Powering PANOPTES


The baseline PANOPTES design used in PAN001 includes three custom circuit boards: two protoboards and a custom PCB. The latter is rather expensive due to the use of 5 solid state relays that cost at least $20 a piece... Plus there is a footprint error in the PCB layout for each of those relays that requires repair by the person soldering the board.

For each type of part we want to add to the layout of a PCB, we need to know the exact position of each pin of that part, what that pin does (e.g. a power input or specific signal) and the area covered by the body and leads/pins of the part. This info, called the footprint, is used when going from the schematic to a layout of parts and traces on a board, and helps avoid having two parts positioned such that they collide when you go to populate the board.

Luc, an EE at Gemini South in Chile and the designer of the PANOPTES PCBs, has been designing a new PCB, the "Interface Board", two of which will be able to replace the three boards in the scope I built. We had 5 prototype quality boards made early this summer, after which several of us fully or partially populated and tested the boards.

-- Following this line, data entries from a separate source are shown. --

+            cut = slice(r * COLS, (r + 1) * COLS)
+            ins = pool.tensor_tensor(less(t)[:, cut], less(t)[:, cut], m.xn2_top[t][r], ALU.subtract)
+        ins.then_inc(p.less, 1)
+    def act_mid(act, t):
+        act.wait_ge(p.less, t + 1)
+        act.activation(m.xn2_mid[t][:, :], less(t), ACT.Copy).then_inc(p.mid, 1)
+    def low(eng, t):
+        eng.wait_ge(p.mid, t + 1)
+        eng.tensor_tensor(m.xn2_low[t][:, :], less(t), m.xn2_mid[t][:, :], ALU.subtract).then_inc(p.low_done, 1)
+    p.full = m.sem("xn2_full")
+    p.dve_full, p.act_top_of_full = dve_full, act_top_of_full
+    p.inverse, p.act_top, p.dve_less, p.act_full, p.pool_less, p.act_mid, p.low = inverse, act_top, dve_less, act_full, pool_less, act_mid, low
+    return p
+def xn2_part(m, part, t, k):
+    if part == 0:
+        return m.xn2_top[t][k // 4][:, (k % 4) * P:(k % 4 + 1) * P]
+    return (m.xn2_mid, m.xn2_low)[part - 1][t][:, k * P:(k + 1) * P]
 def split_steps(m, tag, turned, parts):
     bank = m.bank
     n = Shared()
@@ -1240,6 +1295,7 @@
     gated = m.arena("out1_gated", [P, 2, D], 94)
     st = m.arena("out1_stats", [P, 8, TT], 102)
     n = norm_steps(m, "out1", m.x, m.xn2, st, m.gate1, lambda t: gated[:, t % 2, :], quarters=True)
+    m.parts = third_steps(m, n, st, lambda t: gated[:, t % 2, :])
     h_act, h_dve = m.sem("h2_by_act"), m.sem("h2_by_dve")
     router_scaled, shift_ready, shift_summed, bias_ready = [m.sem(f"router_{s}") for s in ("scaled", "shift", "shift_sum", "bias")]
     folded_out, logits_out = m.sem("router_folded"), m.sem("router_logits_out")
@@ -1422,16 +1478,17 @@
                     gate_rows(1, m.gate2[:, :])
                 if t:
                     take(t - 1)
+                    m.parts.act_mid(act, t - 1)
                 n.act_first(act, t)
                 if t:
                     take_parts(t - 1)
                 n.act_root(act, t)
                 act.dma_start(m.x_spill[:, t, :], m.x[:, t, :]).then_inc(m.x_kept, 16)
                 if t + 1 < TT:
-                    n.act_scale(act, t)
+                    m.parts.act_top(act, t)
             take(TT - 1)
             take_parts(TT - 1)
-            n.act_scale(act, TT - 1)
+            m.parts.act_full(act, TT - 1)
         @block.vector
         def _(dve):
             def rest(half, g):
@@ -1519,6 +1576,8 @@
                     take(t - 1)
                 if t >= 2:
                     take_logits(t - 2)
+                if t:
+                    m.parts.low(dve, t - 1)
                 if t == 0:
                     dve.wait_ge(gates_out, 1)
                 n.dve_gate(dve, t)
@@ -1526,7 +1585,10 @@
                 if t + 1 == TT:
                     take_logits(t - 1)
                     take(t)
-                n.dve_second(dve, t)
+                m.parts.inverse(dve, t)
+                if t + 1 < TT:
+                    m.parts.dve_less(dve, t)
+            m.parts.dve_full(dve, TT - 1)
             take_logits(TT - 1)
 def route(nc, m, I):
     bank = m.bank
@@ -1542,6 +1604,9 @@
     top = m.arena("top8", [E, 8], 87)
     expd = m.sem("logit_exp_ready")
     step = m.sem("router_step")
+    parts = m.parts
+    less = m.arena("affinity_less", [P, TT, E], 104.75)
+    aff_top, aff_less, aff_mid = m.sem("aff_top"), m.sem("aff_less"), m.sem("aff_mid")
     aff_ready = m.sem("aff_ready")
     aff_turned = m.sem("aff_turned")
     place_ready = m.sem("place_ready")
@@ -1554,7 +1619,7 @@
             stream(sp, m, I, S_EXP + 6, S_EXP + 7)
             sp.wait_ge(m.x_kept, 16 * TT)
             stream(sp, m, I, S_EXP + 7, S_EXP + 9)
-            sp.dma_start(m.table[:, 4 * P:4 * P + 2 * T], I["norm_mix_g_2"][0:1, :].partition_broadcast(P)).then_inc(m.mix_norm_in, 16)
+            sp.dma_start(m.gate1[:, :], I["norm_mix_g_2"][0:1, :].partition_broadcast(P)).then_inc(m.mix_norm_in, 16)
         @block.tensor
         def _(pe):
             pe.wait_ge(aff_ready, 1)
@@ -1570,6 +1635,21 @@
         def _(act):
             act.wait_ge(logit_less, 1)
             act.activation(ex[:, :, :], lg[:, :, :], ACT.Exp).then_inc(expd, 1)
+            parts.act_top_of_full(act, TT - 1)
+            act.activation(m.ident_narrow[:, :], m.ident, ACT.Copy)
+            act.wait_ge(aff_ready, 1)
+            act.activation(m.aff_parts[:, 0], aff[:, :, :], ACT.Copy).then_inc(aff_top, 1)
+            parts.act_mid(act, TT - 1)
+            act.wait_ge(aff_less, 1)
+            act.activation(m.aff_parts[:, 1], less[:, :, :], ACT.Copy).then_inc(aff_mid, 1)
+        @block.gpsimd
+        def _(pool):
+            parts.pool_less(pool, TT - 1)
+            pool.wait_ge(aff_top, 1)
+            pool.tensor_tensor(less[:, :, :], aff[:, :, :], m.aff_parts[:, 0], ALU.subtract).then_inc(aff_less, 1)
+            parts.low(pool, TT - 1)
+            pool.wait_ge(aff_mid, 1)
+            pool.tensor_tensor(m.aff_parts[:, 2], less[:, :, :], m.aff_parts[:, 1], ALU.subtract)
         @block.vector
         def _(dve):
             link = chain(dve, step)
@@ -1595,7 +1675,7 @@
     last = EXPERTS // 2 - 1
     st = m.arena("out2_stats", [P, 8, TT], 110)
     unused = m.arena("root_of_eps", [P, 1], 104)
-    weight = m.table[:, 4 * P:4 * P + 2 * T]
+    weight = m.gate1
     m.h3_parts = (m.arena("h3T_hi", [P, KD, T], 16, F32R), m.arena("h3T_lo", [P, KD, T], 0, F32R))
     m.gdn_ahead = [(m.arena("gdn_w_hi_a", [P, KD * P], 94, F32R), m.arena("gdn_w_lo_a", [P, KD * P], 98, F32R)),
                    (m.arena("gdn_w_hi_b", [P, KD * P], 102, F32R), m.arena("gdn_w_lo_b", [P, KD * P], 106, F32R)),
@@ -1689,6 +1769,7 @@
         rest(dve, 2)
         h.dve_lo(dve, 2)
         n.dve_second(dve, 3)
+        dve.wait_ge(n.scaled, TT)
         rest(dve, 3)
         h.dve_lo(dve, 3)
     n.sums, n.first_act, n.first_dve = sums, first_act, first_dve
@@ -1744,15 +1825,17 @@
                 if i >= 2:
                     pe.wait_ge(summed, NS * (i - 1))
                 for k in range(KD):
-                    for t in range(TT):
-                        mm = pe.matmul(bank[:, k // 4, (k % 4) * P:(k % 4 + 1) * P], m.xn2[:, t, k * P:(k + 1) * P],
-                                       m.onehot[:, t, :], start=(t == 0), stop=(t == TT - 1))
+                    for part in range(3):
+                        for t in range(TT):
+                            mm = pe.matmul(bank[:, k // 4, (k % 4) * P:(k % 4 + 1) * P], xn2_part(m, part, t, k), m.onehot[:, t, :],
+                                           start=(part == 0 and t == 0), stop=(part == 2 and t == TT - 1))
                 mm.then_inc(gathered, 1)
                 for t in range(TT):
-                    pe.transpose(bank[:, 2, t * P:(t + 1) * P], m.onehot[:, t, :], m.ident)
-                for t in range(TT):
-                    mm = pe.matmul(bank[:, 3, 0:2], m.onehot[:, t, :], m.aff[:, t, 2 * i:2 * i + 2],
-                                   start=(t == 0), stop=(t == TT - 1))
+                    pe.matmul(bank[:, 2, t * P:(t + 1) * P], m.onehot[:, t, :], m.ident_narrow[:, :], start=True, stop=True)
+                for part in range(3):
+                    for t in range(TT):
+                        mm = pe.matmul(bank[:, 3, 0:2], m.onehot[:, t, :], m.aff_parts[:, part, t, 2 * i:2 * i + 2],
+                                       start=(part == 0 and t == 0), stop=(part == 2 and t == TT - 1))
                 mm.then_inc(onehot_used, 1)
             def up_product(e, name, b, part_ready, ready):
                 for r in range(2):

Aru and Montu, interns at Caltech, along with their mentor Nem, did the heavy lifting of fully building and debugging issues with two copies of the PCB for PAN012, the PANOPTES telescope they built this summer.

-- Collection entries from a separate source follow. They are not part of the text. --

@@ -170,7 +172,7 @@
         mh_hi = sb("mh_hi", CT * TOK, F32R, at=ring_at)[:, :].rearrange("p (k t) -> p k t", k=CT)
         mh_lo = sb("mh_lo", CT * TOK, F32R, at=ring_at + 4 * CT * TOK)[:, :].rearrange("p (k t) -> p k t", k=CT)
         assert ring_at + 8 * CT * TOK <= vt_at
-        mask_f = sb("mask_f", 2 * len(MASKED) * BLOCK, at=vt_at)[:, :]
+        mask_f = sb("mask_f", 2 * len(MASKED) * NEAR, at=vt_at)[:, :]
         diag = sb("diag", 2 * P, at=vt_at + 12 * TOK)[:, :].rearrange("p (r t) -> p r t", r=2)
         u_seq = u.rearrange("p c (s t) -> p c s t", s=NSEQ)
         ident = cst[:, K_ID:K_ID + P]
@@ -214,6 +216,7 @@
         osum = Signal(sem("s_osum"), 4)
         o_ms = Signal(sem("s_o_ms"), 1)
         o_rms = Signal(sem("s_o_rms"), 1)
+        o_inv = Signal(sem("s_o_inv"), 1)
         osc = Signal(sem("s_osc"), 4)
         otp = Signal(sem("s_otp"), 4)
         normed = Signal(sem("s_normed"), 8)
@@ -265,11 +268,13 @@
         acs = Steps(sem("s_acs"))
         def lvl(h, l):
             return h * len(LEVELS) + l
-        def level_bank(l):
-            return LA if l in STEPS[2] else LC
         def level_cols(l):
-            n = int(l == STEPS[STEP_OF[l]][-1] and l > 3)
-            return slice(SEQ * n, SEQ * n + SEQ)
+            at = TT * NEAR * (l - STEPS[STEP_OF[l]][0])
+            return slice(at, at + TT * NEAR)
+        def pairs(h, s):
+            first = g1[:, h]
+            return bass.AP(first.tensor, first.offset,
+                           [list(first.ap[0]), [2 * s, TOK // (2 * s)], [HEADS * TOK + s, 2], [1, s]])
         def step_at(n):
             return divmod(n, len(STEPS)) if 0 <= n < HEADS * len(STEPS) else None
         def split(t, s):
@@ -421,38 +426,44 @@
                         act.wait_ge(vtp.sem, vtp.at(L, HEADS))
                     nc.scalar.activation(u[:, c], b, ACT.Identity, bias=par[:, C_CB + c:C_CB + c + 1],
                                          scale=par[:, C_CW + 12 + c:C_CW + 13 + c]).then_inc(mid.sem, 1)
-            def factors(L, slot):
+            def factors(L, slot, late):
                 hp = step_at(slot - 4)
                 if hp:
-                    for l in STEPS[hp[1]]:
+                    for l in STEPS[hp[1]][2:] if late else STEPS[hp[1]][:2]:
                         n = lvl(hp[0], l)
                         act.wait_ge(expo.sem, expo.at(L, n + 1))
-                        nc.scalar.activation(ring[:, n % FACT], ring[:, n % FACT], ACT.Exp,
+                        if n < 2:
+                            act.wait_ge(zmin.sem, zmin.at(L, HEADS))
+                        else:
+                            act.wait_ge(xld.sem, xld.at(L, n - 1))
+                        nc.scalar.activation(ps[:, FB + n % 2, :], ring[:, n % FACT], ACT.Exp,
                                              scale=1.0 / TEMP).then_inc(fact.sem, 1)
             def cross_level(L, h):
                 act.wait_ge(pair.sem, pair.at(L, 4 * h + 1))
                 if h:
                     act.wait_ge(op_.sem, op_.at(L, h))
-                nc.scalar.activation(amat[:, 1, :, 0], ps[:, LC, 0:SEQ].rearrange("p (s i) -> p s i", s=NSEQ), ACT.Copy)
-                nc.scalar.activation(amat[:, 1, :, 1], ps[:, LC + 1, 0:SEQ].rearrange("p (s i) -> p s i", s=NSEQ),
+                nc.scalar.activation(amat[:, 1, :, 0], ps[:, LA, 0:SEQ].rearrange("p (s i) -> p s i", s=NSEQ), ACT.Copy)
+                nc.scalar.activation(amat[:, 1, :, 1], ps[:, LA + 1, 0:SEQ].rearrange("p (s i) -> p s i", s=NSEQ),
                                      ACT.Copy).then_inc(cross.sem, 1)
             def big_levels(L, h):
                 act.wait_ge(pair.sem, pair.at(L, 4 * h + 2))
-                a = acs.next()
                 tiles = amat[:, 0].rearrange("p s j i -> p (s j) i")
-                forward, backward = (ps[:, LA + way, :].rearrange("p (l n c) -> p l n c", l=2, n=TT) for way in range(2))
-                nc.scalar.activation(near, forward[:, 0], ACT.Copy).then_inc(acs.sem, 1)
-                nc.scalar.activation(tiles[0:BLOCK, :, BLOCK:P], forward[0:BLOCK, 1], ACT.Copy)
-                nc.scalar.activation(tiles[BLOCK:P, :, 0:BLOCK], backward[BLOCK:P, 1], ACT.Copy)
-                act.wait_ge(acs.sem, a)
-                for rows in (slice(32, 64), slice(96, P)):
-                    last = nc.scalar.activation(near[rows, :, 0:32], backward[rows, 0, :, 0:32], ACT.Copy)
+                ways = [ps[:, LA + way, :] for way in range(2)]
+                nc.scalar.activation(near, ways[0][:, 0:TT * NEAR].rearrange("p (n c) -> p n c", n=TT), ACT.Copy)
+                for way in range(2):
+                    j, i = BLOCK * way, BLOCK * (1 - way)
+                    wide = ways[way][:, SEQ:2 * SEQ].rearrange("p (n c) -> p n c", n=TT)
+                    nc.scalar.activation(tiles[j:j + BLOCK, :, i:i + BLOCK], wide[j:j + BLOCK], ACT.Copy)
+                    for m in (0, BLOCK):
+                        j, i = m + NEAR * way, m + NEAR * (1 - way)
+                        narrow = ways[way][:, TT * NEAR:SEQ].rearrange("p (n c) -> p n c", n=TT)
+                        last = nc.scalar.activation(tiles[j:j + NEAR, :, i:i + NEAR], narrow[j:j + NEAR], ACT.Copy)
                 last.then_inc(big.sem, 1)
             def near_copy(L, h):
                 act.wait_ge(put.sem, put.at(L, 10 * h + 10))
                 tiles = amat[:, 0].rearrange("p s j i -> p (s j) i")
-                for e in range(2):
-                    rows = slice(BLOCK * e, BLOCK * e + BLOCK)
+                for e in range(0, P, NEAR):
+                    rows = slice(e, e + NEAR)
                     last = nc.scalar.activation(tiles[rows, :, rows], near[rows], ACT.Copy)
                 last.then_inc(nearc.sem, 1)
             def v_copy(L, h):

Among the things we learned were that we should have paid for a slightly higher quality of board fabrication: there were some through holes that didn't connect to the appropriate traces. We also discovered that we had the wrong footprint for some parts; the first such issue was with the barrel jacks we use for connecting DC power cables to the board: the pins were in the right place, but the outline of the part was too small. This meant that the body of the barrel jack was sometimes overlapping an adjacent hole for a resistor.

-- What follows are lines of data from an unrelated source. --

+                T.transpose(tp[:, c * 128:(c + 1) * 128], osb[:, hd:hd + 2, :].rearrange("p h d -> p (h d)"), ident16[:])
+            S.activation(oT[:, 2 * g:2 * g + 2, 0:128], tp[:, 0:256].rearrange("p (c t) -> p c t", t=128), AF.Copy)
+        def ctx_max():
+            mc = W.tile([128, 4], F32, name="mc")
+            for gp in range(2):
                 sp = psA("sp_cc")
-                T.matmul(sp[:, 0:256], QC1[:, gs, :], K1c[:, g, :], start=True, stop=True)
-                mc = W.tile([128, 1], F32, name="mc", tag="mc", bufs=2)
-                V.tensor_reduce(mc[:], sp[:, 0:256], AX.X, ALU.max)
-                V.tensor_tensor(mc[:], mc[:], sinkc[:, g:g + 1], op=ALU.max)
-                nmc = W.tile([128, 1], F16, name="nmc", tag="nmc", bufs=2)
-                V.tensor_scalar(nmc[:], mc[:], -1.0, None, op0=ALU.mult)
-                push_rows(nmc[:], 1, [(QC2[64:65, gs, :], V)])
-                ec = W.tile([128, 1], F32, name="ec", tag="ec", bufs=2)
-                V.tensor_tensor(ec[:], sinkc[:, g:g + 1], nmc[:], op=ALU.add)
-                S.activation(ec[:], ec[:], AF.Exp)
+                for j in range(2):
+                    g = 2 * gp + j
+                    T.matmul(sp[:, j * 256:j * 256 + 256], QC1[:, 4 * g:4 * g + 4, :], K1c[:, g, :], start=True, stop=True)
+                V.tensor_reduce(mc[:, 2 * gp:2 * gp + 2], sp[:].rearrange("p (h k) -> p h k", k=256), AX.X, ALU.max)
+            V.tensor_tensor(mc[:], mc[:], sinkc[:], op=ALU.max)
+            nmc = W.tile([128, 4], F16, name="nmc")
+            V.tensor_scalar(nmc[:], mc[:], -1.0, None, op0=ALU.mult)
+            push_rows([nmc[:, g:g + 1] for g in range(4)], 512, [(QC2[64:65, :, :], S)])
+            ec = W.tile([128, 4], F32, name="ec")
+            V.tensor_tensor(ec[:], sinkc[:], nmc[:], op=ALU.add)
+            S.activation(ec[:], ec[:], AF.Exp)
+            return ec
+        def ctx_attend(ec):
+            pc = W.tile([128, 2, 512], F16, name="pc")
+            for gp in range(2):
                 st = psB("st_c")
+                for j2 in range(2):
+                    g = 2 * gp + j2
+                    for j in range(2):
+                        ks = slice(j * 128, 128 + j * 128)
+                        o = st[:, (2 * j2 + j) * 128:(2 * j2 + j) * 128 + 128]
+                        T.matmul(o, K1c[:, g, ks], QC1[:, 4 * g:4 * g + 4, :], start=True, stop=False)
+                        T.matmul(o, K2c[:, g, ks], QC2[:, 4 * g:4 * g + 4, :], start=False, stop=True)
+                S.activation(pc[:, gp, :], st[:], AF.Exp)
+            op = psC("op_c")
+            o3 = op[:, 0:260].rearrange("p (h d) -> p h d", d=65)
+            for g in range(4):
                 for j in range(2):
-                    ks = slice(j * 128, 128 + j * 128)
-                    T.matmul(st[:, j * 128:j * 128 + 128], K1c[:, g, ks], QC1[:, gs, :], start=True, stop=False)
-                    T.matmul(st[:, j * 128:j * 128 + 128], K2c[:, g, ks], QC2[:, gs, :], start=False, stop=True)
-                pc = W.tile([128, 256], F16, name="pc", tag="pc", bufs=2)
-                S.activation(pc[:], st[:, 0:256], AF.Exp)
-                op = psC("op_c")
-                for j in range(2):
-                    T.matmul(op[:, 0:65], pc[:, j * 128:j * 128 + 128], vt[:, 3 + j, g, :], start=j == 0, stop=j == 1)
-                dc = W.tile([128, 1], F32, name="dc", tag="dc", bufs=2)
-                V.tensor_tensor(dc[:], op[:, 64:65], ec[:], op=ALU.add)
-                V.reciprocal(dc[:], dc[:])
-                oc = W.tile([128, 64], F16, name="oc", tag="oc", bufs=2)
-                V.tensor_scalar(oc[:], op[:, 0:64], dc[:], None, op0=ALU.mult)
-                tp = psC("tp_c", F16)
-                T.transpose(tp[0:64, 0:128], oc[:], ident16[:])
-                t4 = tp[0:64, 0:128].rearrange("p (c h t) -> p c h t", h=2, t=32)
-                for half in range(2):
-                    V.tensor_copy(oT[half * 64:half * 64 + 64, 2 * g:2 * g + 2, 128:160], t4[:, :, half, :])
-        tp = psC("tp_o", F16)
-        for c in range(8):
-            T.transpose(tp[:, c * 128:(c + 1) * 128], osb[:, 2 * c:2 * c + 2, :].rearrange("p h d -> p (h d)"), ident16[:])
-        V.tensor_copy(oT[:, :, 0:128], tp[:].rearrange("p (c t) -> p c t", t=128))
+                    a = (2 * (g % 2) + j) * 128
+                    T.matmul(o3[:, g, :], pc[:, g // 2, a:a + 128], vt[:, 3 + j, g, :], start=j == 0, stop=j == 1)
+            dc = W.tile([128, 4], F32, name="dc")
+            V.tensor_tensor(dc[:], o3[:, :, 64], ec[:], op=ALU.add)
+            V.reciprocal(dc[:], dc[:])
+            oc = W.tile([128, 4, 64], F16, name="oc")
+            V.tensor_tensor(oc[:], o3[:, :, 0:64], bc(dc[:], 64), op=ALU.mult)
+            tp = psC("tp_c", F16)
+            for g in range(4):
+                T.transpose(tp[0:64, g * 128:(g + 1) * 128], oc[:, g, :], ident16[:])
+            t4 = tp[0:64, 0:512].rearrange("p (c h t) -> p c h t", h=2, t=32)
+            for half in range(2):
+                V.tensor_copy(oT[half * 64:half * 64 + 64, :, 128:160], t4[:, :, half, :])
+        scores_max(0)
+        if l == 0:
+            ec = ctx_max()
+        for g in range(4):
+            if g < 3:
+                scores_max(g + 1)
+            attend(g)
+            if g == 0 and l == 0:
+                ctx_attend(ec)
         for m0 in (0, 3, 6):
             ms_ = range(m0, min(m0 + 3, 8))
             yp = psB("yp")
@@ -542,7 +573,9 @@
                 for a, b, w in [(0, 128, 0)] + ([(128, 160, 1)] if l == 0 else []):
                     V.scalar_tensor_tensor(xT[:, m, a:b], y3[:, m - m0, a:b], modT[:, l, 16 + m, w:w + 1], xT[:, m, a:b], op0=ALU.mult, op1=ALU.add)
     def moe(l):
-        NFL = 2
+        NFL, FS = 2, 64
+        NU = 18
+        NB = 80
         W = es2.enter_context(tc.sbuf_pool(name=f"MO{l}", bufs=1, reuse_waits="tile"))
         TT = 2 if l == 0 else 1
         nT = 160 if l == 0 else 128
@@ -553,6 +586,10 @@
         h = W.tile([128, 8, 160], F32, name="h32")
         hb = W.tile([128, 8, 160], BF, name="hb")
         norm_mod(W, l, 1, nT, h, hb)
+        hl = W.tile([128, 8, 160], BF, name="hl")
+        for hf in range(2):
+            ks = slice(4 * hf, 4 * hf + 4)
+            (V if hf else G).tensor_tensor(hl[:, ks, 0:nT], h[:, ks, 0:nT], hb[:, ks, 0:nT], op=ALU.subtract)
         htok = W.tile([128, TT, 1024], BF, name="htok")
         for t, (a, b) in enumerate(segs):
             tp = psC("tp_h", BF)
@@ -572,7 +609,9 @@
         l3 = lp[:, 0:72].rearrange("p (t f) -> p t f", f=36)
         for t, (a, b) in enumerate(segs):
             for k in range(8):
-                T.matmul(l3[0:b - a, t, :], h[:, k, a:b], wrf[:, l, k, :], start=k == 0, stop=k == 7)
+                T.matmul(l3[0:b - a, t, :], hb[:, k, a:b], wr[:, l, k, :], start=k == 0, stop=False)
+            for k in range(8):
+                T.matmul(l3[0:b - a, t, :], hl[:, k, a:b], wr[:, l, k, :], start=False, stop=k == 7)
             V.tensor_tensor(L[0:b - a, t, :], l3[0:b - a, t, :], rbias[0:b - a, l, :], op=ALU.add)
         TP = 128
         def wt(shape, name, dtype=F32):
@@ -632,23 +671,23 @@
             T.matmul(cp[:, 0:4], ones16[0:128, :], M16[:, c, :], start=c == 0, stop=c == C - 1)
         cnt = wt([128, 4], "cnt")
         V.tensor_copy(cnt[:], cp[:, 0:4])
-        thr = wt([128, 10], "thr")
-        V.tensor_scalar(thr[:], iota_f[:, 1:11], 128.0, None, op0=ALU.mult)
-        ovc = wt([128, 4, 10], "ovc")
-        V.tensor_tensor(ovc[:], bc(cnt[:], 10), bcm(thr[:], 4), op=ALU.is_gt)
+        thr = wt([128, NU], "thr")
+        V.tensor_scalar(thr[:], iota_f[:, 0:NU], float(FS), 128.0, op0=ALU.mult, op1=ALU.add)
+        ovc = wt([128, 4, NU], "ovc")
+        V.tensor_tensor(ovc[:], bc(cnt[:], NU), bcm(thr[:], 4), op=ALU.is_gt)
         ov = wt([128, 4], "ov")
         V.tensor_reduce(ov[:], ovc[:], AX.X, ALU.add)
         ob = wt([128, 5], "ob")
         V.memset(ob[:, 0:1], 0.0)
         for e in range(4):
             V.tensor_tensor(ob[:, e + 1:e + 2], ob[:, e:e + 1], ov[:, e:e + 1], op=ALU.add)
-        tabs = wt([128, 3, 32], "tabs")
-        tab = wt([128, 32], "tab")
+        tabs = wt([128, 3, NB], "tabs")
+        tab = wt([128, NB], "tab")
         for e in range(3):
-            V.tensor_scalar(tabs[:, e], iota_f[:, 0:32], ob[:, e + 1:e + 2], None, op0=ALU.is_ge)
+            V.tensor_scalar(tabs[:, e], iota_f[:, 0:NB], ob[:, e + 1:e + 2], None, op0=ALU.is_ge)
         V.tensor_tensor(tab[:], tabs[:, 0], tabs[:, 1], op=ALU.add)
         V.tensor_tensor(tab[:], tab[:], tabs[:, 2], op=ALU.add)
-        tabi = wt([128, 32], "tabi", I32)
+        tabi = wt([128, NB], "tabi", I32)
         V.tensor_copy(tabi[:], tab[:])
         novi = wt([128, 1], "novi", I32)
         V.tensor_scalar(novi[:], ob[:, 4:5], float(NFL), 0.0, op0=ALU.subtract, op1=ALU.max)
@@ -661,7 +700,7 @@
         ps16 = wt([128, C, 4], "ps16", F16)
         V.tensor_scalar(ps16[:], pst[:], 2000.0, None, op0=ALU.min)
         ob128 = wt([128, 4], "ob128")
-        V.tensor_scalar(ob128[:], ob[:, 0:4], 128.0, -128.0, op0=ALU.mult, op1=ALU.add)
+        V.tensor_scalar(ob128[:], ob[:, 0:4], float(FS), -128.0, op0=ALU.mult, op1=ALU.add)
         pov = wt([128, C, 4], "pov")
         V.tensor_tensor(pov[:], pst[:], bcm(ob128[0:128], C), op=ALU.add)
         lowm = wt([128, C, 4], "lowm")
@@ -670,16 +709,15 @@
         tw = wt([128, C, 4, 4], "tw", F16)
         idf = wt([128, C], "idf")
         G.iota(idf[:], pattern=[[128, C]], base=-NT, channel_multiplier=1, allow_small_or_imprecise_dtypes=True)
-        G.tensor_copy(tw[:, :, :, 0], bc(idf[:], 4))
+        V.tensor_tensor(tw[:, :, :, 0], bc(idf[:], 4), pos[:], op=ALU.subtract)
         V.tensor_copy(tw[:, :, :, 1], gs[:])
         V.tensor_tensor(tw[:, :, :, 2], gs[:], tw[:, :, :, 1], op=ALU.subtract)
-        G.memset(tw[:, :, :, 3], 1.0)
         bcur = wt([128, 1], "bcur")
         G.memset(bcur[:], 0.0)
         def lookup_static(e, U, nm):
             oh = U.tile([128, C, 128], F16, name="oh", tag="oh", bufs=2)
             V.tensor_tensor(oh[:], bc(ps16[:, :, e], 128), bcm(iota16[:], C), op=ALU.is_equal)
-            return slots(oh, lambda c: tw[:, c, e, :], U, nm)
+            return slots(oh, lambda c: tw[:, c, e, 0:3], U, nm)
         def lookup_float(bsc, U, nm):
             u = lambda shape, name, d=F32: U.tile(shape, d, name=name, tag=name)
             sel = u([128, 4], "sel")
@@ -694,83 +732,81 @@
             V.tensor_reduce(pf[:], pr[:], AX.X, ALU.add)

Based on the feedback that builders provided, Luc has updated the incorrect footprints, and greatly improved the layout of traces on the board. It was fascinating for me, not an EE, to review the updated board, with Luc guiding me through the process via a video call. We remained concerned that the AC current measuring circuit wasn't quite right so haven't yet ordered new boards. Instead, Nem and Luc have been testing alternate ways to condition (clean up) the signal from the AC current sensor so that we can feed it to an analog input pin of the Arduino.

We're also starting to evaluate an alternate uninterruptible power supply that has two very useful features. It reports (by closing a relay) when the AC input fails (i.e. when there is a mains power failure). It also reports when the battery voltage is getting low (also by closing a relay); this happens as the battery ages, such that after a year or three the battery isn't useful as a backup. This would eliminate the need to have our own AC sensor and signal conditioning, but it reduces the number of UPS devices that we can use (i.e. fewer offer these features). Luc has cleverly come up with a way to use the same jack on the board to connect to the relay lines on this new UPS as well as to connect to the split-core transformer that we are using to detect AC by clamping around a wire carrying an AC current.

I'm looking forward to seeing this new board in the flesh in the coming weeks.